Ucciso durante un’aggressione razzista

Emmanuel Chidi e a moglie Chimiary
Emmanuel Chidi e a moglie Chimiary

Orribile episodio di razzismo a Fermo, nelle Marche. Un giovane nigeriano è morto a seguito di una brutale aggressione razzista. Il giovane, Emmanuel Chidi Namdi, 36 anni, stava camminando con la moglie, Chimiary, 24 anni, quando è stato aggredito da un 35enne, un ultrà della Fermana, la locale squadra di calcio, un individuo già noto alle forze dell’ordine. L’ultrà ha insultato Emmanuel e sua moglie, chiamandole “scimmie africane”, poi ha strattonato la donna. Il nigeriano ha reagito per difendere la compagna ed è stato aggredito a calci e pugni.
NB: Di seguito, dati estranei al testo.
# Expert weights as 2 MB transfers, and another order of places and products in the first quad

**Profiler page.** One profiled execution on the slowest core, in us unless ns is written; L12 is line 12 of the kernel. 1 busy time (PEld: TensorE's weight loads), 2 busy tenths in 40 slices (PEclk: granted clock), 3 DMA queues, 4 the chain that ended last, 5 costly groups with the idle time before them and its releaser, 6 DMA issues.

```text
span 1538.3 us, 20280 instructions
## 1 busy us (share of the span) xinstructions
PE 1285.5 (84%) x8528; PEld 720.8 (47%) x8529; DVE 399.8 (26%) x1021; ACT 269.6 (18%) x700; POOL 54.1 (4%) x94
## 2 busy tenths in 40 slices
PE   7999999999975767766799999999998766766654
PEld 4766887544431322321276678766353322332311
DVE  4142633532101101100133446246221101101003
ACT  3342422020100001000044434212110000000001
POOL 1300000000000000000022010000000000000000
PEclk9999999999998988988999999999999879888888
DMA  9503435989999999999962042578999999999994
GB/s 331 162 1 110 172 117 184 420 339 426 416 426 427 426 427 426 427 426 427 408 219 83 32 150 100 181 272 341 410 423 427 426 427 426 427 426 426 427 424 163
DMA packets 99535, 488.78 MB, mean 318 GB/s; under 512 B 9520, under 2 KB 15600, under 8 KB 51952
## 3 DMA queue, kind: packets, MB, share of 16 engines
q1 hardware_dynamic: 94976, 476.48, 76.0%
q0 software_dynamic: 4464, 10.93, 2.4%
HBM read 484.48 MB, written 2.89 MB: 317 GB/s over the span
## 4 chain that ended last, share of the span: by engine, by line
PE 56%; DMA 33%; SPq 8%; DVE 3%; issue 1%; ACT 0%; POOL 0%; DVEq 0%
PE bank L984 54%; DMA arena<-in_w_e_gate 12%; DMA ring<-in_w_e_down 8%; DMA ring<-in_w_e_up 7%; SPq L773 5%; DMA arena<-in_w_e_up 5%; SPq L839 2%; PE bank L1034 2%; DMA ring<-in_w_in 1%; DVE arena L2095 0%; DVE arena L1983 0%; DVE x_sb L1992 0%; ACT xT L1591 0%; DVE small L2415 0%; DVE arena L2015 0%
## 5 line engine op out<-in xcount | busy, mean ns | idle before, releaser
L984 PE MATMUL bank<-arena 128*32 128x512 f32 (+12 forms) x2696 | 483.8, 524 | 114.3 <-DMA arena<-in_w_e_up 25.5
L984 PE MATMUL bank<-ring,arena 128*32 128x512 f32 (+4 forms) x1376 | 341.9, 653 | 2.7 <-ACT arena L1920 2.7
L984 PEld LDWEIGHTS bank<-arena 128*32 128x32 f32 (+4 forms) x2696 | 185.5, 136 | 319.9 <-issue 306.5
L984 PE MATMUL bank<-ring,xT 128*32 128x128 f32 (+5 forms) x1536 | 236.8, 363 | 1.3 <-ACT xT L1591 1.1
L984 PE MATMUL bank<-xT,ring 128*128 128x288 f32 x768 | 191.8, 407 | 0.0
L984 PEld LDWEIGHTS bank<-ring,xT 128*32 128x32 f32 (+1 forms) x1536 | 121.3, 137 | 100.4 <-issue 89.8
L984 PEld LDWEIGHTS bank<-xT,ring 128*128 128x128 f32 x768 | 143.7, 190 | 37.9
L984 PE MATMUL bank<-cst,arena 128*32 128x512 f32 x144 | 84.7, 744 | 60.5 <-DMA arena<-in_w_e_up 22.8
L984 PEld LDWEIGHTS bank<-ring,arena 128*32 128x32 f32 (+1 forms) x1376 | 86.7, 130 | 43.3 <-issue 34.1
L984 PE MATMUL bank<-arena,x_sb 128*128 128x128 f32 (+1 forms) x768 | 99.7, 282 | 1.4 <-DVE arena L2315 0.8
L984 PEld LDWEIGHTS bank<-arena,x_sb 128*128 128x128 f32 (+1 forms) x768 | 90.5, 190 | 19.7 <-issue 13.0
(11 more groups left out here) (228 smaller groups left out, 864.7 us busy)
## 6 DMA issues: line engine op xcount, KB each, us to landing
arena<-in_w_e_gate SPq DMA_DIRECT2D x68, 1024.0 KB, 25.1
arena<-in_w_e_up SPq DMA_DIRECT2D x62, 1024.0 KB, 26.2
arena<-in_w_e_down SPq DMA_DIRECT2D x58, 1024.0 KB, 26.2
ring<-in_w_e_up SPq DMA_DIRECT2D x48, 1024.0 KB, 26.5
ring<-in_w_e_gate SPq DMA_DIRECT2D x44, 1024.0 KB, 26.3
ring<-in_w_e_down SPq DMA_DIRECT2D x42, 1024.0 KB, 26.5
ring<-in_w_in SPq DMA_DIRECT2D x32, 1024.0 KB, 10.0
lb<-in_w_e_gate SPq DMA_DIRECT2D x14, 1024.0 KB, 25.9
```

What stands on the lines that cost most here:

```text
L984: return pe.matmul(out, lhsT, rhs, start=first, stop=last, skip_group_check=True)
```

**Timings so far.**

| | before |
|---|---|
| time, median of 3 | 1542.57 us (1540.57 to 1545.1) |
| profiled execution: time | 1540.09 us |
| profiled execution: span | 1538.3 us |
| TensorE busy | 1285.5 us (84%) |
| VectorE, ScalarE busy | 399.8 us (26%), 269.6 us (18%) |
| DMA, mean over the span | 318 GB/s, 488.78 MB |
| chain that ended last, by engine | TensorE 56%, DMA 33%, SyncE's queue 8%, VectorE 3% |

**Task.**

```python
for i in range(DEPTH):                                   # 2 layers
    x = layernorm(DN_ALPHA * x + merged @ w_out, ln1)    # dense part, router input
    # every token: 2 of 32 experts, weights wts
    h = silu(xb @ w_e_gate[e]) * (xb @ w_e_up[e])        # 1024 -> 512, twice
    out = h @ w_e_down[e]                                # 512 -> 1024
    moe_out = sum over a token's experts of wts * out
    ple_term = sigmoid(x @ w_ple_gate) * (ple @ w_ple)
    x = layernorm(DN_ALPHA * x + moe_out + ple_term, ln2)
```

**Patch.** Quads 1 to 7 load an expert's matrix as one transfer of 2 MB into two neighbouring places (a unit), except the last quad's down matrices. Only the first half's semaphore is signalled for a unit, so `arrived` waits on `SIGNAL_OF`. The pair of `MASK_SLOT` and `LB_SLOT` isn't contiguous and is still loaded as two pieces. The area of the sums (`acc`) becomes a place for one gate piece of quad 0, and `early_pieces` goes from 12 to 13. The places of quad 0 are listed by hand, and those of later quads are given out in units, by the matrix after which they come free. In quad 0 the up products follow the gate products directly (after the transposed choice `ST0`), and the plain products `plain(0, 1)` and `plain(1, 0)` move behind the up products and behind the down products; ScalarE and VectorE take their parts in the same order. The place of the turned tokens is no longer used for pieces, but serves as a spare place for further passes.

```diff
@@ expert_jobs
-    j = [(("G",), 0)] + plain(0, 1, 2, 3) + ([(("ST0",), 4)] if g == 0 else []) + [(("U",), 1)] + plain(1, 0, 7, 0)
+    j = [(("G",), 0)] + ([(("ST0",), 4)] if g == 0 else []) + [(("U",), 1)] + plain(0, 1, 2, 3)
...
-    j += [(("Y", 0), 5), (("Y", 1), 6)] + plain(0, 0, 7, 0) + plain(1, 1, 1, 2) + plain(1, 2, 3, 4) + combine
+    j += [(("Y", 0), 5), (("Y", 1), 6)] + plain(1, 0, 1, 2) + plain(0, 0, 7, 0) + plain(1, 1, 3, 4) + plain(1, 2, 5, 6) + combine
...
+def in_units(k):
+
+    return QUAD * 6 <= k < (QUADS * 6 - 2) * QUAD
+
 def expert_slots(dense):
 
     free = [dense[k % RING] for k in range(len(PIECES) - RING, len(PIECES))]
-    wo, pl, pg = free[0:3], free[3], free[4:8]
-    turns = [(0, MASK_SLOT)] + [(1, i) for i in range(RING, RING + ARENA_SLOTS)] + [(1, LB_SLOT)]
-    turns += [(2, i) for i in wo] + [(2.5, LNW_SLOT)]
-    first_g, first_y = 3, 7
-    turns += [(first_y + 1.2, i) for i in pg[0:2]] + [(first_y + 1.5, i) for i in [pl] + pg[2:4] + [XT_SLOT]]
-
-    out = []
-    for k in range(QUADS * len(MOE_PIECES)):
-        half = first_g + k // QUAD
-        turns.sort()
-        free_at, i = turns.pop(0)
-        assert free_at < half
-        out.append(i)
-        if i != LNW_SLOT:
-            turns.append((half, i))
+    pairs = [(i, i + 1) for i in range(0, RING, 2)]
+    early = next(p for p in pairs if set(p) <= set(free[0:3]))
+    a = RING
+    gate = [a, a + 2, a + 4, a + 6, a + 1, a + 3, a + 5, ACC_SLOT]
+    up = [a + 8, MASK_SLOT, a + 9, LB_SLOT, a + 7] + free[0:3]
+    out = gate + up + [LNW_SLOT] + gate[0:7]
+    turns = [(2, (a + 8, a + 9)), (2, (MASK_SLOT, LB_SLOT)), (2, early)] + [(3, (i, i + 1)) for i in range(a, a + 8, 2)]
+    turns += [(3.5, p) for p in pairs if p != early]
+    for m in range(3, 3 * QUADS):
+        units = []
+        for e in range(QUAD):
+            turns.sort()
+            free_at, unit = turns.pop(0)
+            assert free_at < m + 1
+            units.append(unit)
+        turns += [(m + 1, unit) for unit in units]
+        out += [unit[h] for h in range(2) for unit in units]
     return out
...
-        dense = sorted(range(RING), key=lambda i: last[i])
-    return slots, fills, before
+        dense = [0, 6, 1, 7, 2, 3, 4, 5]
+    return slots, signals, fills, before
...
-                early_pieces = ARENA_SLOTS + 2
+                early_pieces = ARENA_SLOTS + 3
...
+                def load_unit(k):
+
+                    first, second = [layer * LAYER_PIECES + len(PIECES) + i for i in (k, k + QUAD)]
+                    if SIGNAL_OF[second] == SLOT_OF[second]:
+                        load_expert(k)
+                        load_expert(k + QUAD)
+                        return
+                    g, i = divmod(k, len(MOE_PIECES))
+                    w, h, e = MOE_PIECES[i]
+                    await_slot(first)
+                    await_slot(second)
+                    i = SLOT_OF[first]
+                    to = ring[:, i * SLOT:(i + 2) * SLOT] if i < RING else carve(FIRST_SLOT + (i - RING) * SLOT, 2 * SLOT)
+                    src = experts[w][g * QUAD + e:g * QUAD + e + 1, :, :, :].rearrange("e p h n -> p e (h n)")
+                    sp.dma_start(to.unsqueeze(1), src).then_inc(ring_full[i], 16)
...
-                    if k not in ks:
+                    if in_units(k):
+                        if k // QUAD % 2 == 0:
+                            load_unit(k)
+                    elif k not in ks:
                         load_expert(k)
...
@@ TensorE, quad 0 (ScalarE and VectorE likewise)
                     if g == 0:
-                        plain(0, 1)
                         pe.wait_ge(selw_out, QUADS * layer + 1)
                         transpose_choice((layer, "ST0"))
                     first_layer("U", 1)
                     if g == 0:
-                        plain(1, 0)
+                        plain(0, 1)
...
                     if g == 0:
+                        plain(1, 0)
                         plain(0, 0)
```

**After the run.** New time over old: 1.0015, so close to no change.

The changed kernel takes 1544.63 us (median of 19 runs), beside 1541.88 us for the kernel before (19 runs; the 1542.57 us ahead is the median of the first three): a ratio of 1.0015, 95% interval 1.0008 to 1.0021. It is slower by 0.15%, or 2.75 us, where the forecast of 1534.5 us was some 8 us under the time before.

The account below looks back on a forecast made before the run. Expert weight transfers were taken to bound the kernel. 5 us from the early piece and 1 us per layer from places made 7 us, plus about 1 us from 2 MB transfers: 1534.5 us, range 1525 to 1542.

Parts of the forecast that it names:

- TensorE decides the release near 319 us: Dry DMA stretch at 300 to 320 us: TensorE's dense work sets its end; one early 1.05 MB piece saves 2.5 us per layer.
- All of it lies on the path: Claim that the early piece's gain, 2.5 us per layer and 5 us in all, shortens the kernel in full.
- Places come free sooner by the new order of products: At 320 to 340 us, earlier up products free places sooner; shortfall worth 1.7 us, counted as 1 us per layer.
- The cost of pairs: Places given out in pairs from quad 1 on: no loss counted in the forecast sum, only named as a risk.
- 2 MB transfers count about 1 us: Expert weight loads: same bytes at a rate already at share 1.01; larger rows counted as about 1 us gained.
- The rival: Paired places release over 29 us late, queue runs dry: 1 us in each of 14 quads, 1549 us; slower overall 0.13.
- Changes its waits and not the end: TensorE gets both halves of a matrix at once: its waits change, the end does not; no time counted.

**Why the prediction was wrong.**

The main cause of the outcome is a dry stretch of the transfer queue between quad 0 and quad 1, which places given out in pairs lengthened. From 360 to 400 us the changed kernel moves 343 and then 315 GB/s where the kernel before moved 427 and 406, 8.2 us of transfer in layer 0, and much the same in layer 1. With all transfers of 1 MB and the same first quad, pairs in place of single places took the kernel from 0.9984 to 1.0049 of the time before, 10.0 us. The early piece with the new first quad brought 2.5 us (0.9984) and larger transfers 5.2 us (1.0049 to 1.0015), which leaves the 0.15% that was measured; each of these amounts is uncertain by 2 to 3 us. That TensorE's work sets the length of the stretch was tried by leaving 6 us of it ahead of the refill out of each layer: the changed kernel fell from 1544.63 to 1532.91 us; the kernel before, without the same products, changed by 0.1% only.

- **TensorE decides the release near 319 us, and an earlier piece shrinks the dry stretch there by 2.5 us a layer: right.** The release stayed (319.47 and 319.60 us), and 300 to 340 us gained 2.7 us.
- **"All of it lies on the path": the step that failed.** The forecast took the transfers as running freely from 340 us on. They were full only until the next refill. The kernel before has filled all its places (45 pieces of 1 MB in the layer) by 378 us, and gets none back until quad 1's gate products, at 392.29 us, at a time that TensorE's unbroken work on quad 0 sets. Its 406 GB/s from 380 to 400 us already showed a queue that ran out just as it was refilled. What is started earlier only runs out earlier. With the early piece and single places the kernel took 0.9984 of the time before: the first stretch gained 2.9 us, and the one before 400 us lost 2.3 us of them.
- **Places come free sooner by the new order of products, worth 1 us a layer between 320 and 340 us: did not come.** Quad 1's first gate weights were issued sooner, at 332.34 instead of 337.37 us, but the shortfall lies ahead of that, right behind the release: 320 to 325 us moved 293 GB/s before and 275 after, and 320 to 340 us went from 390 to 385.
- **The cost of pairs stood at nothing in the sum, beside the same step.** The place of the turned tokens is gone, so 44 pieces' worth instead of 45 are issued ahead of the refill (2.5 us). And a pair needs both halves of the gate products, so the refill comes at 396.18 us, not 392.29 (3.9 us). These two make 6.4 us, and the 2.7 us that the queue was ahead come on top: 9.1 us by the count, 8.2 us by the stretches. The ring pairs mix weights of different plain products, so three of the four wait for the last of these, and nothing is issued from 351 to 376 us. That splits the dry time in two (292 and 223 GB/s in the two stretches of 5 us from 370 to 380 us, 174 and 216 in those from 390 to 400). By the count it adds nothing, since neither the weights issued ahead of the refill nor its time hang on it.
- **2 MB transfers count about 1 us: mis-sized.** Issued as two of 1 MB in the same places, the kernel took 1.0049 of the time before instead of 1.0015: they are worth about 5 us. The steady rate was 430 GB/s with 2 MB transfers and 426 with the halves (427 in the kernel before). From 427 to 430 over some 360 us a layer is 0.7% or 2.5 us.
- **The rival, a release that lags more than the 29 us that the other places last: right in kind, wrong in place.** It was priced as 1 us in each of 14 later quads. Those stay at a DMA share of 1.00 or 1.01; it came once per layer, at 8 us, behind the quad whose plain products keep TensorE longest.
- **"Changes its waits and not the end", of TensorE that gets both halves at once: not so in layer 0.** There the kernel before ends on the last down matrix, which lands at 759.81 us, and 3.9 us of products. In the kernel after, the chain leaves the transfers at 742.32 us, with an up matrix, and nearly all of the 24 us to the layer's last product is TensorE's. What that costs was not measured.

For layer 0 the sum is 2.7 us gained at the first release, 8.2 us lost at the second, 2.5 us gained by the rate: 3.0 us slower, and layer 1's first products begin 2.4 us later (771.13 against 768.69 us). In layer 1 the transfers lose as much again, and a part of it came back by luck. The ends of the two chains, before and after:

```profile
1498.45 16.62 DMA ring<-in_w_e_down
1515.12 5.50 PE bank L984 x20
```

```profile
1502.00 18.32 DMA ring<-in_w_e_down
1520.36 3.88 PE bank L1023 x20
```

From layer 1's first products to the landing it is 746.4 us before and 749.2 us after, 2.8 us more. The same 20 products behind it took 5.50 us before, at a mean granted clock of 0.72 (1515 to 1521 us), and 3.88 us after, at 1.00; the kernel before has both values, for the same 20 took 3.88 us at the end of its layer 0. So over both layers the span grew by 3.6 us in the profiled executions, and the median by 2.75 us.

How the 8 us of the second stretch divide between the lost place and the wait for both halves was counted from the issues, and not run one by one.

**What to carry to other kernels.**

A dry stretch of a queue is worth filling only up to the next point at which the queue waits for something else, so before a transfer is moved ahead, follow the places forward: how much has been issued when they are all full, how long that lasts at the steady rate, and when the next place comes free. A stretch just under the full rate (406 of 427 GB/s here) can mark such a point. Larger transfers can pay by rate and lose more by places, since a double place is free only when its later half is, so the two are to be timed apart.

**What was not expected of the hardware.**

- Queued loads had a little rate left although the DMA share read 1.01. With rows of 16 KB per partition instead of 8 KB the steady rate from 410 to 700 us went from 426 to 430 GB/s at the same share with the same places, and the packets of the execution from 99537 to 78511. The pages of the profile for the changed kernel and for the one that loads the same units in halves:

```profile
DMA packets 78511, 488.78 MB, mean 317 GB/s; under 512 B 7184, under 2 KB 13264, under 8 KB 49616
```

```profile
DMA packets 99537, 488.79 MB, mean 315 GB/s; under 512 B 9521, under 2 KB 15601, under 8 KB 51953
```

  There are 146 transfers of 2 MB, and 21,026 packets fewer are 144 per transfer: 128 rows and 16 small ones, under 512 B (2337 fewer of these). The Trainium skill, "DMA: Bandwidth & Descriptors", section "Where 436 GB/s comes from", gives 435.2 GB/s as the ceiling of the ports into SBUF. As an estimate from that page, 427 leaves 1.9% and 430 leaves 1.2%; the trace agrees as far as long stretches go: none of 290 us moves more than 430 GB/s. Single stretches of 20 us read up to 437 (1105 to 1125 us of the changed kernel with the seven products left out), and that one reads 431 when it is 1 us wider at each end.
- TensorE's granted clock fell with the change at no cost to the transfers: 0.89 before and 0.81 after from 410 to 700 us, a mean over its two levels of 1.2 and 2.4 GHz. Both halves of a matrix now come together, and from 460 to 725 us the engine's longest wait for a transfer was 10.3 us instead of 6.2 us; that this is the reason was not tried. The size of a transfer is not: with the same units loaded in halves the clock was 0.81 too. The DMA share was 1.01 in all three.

Picchiato con violenza anche quando era già a terra. L’aggressione è avvenuta il 5 luglio. Le condizioni di Emmanuel Chidi sono apparse subito gravi. L’uomo è stato ricoverato in coma e è ieri, purtroppo, è morto. L’episodio ha suscitato profondo sconcerto in una comunità di solito tranquilla. Anche se nella zona nei mesi scorsi diverse chiese erano state prese di mira da piccoli attentati dinamitardi, da parte di ignoti, per protestare contro l’accoglienza dei migranti da parte della diocesi. Don Vinicio Albanesi, che dava accoglienza a Emmanuel e alla moglie,ha definito la brutale aggressione una “provocazione a freddo” proveniente dallo stesso “giro delle bombe davanti alle chiese di Fermo”. Ferma la condanna da parte delle autorità di governo. Oggi a Fermo si riunirà il comitato per l’ordine e la sicurezza pubblica, alla presenza del Ministro dell’Interno Alfano. Emmanuel Chidi Namdi era un richiedente asilo di fede cristiana, insieme alla compagna Chimary era scappato dalla Nigeria dalle violenze di Boko Haram.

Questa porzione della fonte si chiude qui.